Aging has a negative stereotype while cognitively it is the opposite, says Christie Chung professor of psychology, associate dean for research, scholarship and partnerships and director of Mills Cognition Lab.

In biological literature, the brain fully develops and is in cognitive prime in the early 20s, but that is only one thing, Chung says. With age people develop many other capabilities that might be more important for a leader.

“As you grow older, you just know more things. So if you focus on that, cognitively, there is actually an increase as we grow older,” she says.

In her research Chung found that although some types of memory start to decline with age, they get compensated by the development of semantic memory. 
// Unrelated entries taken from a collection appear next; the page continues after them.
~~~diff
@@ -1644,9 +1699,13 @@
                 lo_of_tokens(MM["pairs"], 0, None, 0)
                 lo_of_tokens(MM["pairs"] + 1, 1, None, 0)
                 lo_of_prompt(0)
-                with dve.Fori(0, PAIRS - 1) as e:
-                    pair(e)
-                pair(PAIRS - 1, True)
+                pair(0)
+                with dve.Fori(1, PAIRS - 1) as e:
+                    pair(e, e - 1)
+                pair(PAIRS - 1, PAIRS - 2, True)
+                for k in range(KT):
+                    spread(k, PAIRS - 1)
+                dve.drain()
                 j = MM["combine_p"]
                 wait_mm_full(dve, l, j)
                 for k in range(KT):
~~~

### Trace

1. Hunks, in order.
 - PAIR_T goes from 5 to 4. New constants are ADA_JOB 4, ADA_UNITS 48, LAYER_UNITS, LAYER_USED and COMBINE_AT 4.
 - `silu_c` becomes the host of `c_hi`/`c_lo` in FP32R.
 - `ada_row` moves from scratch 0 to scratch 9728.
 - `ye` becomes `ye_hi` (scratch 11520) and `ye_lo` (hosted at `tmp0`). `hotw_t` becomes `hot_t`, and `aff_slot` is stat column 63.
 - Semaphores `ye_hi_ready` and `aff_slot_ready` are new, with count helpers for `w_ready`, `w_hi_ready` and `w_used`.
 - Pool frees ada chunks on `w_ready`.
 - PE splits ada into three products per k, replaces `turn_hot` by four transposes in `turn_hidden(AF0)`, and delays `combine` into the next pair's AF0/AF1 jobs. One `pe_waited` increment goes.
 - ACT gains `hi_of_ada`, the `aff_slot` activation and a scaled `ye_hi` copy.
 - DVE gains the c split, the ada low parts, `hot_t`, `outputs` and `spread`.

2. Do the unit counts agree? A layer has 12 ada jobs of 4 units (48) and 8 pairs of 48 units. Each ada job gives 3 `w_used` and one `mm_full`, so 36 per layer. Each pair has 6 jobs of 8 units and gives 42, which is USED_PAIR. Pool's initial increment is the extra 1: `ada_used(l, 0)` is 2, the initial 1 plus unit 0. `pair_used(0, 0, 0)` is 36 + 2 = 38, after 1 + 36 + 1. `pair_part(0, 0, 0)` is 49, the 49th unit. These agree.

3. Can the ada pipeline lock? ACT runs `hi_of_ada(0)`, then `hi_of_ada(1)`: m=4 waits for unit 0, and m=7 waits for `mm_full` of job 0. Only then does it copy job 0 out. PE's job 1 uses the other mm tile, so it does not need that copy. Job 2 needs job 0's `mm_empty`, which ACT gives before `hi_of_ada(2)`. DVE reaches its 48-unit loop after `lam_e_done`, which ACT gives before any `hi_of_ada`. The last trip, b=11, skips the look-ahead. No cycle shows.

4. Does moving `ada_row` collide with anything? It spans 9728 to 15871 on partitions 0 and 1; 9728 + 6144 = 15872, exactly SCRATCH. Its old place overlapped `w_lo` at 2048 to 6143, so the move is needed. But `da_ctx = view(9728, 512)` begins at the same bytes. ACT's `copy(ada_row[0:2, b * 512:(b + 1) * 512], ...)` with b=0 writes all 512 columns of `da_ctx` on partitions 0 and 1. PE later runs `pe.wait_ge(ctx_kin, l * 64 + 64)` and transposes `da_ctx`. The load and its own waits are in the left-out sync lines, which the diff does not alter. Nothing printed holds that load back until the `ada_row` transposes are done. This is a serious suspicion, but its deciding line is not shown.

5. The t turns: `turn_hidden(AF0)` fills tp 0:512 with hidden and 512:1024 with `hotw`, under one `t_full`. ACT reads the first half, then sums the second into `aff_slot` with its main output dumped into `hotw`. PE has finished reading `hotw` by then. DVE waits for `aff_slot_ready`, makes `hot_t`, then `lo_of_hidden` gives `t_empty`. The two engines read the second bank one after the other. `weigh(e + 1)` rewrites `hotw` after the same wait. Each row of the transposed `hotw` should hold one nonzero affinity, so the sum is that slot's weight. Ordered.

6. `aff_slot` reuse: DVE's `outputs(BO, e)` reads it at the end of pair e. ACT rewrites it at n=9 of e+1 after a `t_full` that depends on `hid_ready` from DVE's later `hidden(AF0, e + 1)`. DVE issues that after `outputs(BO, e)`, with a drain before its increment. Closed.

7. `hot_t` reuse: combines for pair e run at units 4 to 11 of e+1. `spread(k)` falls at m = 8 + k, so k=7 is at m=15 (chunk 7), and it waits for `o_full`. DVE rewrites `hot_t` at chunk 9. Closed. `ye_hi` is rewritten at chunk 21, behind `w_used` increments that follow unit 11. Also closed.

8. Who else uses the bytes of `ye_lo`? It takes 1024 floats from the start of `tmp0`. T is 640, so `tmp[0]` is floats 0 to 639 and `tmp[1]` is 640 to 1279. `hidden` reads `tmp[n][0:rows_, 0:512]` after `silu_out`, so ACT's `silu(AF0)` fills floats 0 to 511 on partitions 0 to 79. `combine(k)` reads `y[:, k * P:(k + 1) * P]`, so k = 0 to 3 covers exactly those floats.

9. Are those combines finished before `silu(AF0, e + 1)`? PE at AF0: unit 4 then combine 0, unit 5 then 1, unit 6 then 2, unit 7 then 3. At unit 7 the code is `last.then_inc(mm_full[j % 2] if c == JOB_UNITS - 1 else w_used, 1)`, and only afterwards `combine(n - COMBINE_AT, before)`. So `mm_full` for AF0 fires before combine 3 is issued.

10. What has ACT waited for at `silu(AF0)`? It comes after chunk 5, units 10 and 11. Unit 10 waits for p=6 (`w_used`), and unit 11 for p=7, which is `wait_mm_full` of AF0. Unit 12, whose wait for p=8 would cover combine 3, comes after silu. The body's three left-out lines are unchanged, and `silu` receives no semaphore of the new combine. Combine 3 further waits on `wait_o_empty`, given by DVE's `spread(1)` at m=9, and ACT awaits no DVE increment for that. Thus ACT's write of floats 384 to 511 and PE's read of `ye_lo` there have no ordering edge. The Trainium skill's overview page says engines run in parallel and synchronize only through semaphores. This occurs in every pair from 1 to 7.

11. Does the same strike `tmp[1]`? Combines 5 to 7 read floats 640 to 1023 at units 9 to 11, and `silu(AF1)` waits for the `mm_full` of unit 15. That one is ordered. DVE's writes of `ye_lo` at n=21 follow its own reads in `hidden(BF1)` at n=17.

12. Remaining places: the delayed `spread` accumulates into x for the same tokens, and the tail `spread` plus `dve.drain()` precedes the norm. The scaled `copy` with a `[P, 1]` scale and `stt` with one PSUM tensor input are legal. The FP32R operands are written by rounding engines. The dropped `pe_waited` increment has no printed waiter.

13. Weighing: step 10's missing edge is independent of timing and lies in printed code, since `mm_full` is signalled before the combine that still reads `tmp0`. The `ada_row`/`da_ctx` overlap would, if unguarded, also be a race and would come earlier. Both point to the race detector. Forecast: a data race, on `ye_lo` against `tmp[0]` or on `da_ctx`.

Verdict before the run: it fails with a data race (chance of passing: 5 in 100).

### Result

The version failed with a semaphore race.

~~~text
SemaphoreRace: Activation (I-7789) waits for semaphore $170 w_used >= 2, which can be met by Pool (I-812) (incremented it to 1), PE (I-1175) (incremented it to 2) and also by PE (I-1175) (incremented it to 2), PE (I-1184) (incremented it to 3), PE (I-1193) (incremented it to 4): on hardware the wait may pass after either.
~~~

Semantic memory is a conscious long-term memory that is responsible for storing information as well as for meaning, understanding, and conceptual facts about the world. That is why our knowledge base, vocabulary and wisdom grow with age.

Chung also discovered that older individuals are better at regulating their emotions. They are better at taking other people’s perspectives as they grow older as well.

Additionally Chung studied the positivity effect which means that growing older humans tend to focus on things that are meaningful to them. And the meaningful pieces of information are positive a lot of times, she says.

“If you are thinking about healthy older adults, they have a lot to contribute to society, especially in terms of leadership, Chung says.